— Ты почему спишь, бездельник! Почему оружие бросил? Кто службу служить будет? Дал вам поблажку, а вы как… — Он выматерился, заорал шире: — Подъе-е-ем! Разлеглись, собаки!
Конвой засуматошился, злость начальника приумножил, отыгрался бранью да пинками на заключенных.
Уходя со стоянки, Федор с тоской оглядывался назад: на темный провал озерца, на золотую рябь колосившейся ржи, на вихрастый клин подлеска. Он и сам не знал: жалеть ему сорвавшегося бегства или тешиться благодетельным случаем, сохранившим ему жизнь. Могли бы подстрелить, как зайчонка, или поймать и в проучку пустить в расход. Но определенно было жаль утраченный Танькин крестик. Его вышиб из руки Воронин, и Федор не успел его разыскать в траве. А первая пуля, выпущенная в него из конвойного нагана, навсегда застряла в памяти шаловливым свистом «фьють!».
— Не растягиваться! Подтянись! Ровней держаться! Кто на шаг отклонится — застрелю-у! — наводил дисциплину ретивый служака Воронин.
13
Вечером, когда тяжелые лиловые облака прищемили опухлое пунцовое солнце, когда белесой туманной устилкой покрылись низовья луговин и пастбищ, а лес пришипился в безветренных сумерках, заключенные добрались по пылистой дороге до небольшого села. Людей из сельских домов почти не показалось: такие этапы здесь не в редкость. Да и кому любознайство до арестантов, ежели начавшаяся военная година выхолащивала народ добропорядочный, к преступному миру непричастный! Лишь подворотные собаки проявили интерес — разноголосо облаяли колонну, которая серо проползла по краю села, да несколько огольцов в неловком молчании созерцали угрюмые лица зэков и покачивающиеся винтовки за плечами конвоя.

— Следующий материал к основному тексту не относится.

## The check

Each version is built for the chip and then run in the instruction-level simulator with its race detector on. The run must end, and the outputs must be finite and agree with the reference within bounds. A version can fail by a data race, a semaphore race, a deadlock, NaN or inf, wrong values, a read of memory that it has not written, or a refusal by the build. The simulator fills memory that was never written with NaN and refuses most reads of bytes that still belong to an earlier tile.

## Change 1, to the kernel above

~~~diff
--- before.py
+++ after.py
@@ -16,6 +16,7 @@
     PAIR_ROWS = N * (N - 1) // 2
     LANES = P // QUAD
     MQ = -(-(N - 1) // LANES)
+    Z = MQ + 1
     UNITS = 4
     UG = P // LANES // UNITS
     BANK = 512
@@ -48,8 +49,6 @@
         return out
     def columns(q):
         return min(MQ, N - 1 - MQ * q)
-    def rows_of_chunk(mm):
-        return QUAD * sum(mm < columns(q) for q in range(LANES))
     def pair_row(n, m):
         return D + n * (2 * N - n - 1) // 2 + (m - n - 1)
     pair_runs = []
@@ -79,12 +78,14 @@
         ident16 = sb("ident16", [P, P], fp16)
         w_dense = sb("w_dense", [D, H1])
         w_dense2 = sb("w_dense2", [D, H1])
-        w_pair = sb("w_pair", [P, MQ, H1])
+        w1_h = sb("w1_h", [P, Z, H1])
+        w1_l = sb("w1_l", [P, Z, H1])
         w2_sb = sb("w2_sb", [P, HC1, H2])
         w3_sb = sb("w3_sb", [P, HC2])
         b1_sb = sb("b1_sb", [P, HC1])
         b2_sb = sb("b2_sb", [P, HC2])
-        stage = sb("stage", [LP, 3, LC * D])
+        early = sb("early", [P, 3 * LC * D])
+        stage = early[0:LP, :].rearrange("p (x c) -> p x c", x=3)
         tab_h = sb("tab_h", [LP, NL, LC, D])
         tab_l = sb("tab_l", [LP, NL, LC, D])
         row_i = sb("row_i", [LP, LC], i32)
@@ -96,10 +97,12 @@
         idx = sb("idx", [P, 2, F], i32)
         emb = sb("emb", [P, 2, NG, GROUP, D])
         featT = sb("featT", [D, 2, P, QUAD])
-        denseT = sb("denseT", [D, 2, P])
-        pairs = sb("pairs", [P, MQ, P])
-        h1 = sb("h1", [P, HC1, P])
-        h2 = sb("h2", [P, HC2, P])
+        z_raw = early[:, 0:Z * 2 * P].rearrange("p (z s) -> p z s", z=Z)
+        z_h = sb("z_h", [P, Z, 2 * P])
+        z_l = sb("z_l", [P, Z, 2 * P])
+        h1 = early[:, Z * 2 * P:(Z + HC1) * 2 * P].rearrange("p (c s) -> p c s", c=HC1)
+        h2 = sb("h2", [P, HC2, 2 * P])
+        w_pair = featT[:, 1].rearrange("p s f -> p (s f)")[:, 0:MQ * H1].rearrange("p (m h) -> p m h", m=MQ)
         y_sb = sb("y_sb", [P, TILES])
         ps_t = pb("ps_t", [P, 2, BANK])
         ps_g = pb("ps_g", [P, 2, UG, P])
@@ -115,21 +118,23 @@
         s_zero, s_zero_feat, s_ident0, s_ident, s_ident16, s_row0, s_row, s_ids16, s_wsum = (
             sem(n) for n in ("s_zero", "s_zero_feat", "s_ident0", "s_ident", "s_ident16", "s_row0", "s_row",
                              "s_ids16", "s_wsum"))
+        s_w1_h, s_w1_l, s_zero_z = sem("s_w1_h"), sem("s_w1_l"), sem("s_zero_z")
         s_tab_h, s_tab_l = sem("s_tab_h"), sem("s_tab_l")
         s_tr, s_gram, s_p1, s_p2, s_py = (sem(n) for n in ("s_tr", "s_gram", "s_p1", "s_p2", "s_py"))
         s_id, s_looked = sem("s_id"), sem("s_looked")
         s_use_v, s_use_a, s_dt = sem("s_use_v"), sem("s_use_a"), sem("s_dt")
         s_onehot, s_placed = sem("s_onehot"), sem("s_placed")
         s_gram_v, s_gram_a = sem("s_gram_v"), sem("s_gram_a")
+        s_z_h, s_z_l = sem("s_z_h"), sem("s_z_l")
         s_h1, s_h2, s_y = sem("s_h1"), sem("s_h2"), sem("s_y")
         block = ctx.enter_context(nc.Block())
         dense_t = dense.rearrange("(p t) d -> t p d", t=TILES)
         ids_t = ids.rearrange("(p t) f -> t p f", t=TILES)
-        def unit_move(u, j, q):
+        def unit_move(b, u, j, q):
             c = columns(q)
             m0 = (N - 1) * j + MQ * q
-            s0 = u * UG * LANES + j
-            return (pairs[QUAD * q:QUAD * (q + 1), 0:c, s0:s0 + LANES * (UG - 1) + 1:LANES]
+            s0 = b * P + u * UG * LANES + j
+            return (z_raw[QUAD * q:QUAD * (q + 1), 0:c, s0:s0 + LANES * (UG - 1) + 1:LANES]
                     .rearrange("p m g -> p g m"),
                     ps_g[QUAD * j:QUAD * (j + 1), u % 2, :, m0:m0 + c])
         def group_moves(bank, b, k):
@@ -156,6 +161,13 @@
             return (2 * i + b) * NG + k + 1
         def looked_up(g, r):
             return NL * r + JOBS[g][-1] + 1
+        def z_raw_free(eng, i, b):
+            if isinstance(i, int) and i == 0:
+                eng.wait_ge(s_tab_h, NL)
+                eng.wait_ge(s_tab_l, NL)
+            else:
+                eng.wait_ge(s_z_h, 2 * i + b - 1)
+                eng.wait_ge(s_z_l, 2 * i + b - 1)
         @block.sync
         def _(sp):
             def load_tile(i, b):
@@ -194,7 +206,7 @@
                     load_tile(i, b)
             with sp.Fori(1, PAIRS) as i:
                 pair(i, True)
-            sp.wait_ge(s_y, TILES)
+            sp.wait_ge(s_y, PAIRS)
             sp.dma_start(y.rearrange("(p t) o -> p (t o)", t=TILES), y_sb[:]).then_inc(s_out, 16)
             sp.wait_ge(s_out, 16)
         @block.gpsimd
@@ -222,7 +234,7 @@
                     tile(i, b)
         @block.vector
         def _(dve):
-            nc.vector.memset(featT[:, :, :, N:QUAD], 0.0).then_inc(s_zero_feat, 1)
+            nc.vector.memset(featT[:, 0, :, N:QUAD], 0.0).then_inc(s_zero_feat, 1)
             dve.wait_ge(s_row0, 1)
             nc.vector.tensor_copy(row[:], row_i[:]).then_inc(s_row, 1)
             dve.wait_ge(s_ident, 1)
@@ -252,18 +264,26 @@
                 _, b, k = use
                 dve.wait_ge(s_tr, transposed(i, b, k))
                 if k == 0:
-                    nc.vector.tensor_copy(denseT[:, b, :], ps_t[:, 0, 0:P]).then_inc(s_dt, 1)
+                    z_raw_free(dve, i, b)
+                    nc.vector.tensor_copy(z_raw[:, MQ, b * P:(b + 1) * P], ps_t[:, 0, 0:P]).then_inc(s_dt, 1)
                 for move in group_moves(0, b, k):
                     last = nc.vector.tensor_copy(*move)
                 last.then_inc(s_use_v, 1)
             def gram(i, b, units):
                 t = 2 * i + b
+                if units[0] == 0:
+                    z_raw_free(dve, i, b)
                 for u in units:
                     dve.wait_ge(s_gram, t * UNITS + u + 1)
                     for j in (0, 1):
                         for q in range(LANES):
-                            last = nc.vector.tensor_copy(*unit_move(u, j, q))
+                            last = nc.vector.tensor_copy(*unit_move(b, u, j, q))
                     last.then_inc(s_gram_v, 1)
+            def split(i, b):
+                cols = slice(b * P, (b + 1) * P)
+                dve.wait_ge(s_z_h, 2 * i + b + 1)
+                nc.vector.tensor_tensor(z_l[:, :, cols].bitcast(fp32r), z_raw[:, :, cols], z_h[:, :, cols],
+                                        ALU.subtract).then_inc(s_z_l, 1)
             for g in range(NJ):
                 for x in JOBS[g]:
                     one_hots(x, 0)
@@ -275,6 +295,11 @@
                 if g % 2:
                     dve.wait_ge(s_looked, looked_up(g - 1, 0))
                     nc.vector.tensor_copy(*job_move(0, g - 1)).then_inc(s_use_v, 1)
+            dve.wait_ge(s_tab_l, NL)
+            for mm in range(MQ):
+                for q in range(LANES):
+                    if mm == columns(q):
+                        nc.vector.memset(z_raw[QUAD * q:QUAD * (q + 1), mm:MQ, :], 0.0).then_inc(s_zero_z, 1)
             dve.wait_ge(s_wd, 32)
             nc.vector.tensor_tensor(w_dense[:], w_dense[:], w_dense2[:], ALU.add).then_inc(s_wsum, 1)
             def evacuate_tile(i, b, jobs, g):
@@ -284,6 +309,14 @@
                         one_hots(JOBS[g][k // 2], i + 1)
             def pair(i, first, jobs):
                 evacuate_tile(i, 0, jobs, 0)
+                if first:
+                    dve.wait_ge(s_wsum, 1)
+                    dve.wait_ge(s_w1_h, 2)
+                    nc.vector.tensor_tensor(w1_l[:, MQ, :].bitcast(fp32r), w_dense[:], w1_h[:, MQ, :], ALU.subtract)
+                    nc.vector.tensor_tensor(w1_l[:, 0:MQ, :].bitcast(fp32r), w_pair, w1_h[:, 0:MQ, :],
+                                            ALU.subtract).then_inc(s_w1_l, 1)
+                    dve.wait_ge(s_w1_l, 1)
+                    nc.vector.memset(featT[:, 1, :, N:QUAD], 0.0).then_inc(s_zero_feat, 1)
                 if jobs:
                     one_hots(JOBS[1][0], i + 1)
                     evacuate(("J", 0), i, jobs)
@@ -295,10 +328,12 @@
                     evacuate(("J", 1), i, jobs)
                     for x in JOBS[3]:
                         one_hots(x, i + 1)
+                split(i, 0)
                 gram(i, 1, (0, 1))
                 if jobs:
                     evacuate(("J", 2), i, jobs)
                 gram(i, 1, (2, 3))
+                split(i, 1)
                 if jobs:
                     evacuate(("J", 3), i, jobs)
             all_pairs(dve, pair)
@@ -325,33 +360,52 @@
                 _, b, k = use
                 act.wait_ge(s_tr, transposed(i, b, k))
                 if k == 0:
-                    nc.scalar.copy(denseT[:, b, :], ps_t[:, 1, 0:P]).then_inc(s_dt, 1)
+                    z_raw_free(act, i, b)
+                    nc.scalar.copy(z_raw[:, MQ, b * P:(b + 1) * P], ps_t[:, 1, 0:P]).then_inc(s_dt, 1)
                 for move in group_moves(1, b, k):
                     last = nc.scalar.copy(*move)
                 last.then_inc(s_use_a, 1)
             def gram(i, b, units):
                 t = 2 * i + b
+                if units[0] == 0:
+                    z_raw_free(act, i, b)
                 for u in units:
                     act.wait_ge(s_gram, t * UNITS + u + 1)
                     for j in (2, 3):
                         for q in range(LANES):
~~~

На ночевку заключенных загнали в пустую конюшню, огороженную колючей проволокой. Дощатый барак, где останавливались по обычности этапы, чернел невдалеке корявой кучей останков пожарища: по чьей-то милости его подпалили; а одну из сельских конюшен опростала война — лошадей угнали по нуждам фронта, — так что порожним стойлам определили человечье применение.
Заключенные размещались спать в денниках. Все в конюшенном помещении пропахло не только лошадиным духом, навозом, прелью гнилых досок, но и едучим запахом человеческой мочи и испражнений от наследия прошлых этапов. В полупотемках, натыкаясь друг на друга, заключенные искали приют своему изможденному телу. Расселялись густо, почти впритык. Тихо радовались всякому незагаженному месту, чистому клочку соломы.
Блатные по заведенным правам расположились раздольнее всех: расстелили одеяла и шмотье, поотобранное в этапе, разжились свечкой для комфорта. Еще на пересылке они друг друга опознали по невидимым метам, сплотились, чувствовали себя уверенно-нагло, в меру вольно и с некоторыми конвоирами общались запанибрата.
Ночью урки и вовсе устроили гулянку. У воров не переводились деньги, а деньги и тут вершили свое дело. Как муха льнет к дерьму, так и мздоимцы из конвоя шли на поводу корыстного запашка: приносили ворам самогонку и сало. Для полноты увеселения сыскались и проститутки. В этапе гнали десятка два осужденных баб, некоторые из них, может, и не промышляли продажной услугой, покуда не познали тюремный мор.
Федор нечаянно подслушал разговор двух баб. В потемках за перегородкой они шептались:
— К ворам пойду. Жрать охота.
— Сдурела? Снасильничают ведь!
— Надо мной и насильничать не надо. Мне… — она тут гадко выругалась, — не жалко. Хоть накормят. Стыдом сыт не будешь.
Обчистив себе местечко, поогрызавшись из-за тесноты с соседями, Федор пристроился в углу денника. Хоть и намаялся в долгом пути, сон к нему сразу не шел. Федор знал, что ночью придется платить за разбитую рожу Лямы. С горящей лучиной в руке Ляма уже проведал его и зубоскально предупредил:
— Поживи еще нимного, фраер. Для тибя перышко уже наточено…
Федор догадывался, что Ляма рисуется и «берет на понт». На «мокрое» он вряд ли отважится: судя по всему, еще слабочок в воровской стае, но поиздеваться над «бытовиком» при дружках — тут ему прямая выгода для усиления блатного весу. Зудливо дребезжал внутри страх, не давал спокою. И никуда не вырвешься из конюшни, и нечем защитить себя. Федор невольно вслушивался в пьяную копошню урок чавканье, кряканье, развратный смех проституток, блатной жаргон, на котором изъяснялись. Эту «феню» он уже знал, но в разговорах никогда не использовал, будто этот язык для него краденый.
— На той зоне у меня лепила на крючке был.